*INSTRUCTIONS FOR THE TASK:*
Across the listing below, state how many lines hold the string "range"; write nothing but that number.

*PROVIDED ENTRIES:*
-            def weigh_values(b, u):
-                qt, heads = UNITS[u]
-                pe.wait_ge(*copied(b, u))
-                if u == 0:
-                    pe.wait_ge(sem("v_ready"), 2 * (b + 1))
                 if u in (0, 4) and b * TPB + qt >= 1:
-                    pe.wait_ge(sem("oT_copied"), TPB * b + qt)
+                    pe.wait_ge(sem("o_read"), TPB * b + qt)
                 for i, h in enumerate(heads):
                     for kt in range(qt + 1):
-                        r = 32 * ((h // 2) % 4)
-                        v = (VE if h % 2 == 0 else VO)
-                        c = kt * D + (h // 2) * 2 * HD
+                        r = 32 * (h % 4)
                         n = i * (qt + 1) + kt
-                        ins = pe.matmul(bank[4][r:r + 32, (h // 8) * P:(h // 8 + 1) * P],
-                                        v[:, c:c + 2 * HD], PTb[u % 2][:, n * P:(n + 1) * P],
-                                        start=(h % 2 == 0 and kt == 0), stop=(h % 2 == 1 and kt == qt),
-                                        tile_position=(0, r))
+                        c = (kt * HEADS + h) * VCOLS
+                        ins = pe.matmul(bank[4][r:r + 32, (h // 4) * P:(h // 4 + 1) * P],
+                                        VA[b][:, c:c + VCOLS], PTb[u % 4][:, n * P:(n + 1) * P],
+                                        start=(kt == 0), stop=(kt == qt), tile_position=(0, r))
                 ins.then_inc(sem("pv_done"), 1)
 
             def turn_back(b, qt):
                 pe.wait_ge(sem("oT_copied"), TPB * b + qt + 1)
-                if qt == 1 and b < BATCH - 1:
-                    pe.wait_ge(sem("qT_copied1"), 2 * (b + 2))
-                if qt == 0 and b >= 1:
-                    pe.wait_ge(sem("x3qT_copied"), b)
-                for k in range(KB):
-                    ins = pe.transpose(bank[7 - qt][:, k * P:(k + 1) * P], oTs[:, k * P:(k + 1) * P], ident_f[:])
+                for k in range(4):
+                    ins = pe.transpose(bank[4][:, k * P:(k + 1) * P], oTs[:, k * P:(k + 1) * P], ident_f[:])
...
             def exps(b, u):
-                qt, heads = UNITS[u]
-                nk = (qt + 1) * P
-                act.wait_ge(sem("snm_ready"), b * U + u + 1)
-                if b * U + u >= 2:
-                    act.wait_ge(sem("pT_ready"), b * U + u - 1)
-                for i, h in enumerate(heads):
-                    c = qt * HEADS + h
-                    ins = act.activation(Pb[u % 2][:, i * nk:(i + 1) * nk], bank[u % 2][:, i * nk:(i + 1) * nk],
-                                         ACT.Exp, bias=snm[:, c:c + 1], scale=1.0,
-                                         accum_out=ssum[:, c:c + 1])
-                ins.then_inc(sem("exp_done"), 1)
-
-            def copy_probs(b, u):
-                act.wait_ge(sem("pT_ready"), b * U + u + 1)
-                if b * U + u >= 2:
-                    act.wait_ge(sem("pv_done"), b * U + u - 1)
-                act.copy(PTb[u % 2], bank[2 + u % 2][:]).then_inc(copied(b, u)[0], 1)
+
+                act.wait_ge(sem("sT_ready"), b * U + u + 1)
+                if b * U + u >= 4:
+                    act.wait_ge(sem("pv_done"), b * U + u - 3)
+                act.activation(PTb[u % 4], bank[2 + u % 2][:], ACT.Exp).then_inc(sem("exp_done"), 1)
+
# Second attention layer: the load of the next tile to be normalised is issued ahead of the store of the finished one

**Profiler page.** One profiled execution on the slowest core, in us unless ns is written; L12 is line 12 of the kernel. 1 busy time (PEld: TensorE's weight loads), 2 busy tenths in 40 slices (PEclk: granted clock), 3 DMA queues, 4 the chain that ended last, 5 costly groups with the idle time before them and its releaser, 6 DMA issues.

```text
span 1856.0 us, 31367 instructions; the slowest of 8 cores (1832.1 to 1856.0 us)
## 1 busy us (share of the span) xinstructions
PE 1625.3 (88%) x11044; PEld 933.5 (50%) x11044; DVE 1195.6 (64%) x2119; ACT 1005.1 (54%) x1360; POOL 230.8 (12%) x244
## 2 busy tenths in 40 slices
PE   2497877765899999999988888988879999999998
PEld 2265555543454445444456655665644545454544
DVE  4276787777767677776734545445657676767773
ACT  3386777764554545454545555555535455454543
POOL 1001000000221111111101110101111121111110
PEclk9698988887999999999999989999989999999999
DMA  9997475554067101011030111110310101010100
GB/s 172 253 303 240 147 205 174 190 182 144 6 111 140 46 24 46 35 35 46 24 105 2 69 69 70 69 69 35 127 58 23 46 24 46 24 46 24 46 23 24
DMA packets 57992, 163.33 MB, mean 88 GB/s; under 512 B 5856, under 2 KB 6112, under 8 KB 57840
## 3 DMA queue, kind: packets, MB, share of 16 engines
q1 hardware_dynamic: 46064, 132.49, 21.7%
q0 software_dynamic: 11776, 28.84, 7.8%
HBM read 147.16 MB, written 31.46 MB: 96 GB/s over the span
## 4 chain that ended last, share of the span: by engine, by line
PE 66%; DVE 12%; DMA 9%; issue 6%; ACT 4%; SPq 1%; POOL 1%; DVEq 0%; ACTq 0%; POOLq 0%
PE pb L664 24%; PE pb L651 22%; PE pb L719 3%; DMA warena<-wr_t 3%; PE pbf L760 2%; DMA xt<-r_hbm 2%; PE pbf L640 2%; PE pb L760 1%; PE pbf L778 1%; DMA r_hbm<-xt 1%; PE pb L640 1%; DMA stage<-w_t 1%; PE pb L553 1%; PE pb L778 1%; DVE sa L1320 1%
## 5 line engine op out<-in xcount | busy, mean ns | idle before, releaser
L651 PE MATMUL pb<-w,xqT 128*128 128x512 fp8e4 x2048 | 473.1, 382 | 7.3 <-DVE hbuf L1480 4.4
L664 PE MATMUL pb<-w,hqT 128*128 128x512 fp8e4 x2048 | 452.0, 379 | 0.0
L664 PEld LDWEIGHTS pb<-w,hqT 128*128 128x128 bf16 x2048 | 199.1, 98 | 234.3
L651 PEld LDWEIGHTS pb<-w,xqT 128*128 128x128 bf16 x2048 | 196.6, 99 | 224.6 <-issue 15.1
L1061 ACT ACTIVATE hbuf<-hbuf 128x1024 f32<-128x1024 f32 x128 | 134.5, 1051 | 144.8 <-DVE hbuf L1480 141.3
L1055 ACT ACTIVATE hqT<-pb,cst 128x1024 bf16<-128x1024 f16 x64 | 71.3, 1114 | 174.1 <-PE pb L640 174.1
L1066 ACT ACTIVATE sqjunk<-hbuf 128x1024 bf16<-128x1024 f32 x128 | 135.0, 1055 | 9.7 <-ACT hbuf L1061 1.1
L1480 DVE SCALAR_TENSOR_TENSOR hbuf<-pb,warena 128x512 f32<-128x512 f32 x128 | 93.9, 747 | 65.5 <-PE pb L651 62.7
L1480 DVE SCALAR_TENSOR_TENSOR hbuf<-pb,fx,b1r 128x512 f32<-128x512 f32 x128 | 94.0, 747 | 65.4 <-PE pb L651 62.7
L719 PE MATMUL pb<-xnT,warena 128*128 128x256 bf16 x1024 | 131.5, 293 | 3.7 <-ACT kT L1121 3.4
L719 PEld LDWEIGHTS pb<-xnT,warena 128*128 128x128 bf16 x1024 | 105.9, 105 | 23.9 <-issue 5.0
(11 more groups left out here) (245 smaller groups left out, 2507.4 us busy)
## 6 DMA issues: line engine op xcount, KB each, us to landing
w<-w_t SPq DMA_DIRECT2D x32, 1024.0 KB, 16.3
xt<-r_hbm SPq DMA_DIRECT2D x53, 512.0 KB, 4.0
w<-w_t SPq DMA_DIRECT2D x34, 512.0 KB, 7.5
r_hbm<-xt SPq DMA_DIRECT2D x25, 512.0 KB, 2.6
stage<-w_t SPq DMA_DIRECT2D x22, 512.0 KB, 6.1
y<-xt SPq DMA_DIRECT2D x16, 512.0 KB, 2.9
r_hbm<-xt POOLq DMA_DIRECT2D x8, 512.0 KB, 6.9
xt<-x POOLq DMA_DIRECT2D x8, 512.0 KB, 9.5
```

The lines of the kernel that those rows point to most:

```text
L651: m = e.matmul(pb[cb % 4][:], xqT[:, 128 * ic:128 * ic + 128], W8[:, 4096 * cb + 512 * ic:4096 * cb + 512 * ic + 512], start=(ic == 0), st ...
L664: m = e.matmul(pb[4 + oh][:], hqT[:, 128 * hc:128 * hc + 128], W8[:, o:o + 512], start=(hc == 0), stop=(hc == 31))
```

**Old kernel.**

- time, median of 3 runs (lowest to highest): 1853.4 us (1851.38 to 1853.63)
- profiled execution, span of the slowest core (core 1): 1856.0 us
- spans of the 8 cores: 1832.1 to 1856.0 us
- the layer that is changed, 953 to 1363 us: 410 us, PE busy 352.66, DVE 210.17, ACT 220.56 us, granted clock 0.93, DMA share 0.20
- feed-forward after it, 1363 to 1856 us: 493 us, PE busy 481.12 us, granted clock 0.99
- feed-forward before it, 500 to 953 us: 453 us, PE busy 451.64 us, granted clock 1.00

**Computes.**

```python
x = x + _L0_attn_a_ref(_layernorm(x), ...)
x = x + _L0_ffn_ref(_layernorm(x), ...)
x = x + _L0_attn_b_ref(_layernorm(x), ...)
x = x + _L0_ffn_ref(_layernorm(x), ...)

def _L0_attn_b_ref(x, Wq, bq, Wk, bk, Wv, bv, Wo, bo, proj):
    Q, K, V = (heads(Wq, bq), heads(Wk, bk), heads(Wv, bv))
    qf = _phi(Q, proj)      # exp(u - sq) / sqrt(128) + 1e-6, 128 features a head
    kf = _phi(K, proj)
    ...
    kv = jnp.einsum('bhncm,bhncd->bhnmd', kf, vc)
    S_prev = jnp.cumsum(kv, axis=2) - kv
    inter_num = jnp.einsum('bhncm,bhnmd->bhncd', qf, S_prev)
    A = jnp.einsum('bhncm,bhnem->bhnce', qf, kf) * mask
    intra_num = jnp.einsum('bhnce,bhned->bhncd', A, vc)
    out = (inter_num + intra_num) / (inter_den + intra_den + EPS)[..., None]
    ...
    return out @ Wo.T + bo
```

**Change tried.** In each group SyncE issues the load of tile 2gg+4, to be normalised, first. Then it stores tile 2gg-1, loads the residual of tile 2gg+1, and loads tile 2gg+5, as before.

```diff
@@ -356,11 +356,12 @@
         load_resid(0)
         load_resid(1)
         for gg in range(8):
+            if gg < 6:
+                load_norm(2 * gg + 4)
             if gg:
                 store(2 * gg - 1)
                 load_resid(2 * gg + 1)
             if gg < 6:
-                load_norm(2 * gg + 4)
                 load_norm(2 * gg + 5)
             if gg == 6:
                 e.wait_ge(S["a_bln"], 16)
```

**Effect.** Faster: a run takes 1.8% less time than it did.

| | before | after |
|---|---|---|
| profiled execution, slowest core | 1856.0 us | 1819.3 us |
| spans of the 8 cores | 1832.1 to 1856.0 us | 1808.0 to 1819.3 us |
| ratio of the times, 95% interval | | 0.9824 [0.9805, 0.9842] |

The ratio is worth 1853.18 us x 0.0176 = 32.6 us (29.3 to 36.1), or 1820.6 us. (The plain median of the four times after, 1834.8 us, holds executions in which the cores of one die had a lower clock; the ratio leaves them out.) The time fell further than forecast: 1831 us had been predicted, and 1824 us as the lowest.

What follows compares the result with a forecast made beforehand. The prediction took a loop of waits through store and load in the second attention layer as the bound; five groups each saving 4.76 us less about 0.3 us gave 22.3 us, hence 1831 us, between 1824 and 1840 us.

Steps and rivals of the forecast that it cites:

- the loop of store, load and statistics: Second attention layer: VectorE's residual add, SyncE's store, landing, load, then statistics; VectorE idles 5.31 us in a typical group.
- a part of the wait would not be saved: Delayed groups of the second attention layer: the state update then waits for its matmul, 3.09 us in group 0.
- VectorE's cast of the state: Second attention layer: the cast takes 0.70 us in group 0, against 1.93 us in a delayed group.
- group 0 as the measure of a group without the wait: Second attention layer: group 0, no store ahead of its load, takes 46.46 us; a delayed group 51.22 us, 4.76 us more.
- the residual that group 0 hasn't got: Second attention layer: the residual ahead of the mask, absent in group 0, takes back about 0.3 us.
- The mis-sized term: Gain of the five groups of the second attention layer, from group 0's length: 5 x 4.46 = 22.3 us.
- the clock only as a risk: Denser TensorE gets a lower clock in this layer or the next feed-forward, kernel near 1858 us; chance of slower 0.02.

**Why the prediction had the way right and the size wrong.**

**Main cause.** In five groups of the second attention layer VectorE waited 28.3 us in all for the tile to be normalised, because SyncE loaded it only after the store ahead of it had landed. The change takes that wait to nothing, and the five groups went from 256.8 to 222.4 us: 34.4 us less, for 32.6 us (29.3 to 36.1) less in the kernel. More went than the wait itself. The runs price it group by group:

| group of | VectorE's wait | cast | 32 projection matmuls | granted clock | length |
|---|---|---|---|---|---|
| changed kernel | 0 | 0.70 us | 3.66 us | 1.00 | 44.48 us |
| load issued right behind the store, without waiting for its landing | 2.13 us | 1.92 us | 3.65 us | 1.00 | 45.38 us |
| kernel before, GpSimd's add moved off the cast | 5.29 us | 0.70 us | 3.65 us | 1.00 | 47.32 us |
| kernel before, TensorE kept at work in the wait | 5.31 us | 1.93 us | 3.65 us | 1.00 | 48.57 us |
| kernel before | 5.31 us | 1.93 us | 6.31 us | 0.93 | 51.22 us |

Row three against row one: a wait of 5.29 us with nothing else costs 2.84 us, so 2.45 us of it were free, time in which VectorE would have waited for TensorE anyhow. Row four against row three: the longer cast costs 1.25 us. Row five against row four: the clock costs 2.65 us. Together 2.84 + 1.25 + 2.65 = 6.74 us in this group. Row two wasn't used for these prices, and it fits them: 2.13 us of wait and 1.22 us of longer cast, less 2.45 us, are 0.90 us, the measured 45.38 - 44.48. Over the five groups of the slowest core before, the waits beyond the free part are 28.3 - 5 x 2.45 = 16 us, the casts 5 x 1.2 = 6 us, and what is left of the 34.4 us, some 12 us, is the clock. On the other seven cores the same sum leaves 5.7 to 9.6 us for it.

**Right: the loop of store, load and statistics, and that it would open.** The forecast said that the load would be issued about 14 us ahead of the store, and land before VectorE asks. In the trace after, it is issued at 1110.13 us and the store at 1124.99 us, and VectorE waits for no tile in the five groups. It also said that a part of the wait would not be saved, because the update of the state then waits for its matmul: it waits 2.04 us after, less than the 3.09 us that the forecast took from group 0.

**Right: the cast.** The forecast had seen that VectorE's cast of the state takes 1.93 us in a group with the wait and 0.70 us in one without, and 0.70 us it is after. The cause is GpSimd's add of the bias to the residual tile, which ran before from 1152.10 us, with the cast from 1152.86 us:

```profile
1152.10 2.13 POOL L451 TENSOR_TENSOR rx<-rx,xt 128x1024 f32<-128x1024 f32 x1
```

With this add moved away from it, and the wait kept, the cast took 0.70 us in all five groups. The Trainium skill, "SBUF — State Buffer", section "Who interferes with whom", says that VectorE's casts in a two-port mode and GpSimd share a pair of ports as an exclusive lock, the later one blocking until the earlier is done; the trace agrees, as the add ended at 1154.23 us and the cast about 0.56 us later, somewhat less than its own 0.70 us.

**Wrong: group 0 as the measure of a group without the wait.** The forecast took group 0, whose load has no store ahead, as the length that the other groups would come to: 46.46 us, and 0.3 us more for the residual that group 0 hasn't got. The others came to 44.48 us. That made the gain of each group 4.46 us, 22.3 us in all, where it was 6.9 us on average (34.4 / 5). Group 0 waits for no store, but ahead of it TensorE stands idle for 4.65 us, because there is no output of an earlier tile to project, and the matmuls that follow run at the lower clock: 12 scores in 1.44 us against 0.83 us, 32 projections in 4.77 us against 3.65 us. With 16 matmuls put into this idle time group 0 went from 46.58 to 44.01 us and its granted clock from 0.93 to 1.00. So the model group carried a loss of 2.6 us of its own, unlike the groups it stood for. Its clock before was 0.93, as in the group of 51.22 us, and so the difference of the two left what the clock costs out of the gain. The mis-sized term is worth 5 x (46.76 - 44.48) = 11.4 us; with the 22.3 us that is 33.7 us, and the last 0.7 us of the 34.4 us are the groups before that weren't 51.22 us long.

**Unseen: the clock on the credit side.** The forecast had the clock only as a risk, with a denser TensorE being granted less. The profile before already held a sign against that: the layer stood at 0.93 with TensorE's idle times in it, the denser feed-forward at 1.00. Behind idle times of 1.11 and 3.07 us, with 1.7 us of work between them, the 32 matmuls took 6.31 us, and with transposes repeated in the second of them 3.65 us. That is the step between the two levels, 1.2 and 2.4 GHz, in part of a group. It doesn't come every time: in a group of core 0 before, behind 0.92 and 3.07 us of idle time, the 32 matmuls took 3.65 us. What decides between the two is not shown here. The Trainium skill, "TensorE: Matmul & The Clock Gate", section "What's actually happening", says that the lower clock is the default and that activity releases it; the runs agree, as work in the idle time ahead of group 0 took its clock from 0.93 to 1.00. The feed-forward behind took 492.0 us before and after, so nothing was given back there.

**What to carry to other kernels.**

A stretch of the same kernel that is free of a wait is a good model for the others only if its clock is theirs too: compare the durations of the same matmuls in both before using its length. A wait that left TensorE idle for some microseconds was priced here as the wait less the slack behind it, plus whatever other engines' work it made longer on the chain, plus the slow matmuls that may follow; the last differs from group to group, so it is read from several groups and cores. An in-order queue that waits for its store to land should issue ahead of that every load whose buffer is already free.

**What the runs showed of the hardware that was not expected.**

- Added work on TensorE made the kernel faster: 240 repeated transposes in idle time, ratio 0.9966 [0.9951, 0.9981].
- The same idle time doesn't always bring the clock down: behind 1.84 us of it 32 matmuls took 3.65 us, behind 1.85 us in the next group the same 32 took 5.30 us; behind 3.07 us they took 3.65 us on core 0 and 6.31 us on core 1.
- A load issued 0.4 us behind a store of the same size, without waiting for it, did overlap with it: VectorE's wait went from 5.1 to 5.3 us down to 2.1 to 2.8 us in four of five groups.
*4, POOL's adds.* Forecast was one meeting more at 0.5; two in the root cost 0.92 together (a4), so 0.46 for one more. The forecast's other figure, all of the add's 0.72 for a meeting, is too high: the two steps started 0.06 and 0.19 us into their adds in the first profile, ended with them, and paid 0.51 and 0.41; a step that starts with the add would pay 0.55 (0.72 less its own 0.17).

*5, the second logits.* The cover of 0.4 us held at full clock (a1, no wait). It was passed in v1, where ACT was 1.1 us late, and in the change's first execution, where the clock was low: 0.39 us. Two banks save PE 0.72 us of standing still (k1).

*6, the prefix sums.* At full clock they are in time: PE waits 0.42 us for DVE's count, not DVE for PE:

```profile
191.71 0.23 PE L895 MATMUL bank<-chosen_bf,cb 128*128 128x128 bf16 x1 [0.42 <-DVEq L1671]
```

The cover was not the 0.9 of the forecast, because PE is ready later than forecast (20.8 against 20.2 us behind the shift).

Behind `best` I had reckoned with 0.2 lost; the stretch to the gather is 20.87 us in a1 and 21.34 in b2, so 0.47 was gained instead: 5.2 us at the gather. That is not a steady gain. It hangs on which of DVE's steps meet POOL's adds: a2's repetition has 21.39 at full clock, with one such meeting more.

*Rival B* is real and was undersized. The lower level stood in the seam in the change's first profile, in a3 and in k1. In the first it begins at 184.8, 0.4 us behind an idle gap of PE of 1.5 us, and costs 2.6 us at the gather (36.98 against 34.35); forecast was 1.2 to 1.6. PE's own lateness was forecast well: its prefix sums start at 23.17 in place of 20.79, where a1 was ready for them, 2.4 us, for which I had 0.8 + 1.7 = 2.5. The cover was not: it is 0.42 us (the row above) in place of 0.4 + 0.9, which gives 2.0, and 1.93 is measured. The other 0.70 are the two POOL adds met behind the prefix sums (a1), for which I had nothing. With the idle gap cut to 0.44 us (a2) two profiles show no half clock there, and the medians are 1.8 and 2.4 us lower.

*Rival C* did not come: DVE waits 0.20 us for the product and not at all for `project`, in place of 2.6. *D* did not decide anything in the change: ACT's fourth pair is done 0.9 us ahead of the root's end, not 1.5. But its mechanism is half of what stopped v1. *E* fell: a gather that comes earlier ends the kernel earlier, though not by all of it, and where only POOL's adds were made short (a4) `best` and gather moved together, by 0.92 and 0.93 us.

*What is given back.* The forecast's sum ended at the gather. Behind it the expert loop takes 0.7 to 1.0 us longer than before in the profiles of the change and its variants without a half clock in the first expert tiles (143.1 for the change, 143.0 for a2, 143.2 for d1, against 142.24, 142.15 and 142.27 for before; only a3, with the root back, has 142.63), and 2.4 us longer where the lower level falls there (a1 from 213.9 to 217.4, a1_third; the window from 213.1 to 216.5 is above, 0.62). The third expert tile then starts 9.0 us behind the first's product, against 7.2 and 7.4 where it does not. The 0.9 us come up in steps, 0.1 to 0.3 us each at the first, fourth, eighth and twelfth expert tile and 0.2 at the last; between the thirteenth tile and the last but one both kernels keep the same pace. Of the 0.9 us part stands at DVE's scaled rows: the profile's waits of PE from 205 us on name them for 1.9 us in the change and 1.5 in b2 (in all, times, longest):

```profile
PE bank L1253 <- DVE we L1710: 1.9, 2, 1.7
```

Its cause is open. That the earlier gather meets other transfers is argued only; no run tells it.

*OUTPUT FOR THIS TASK:*
4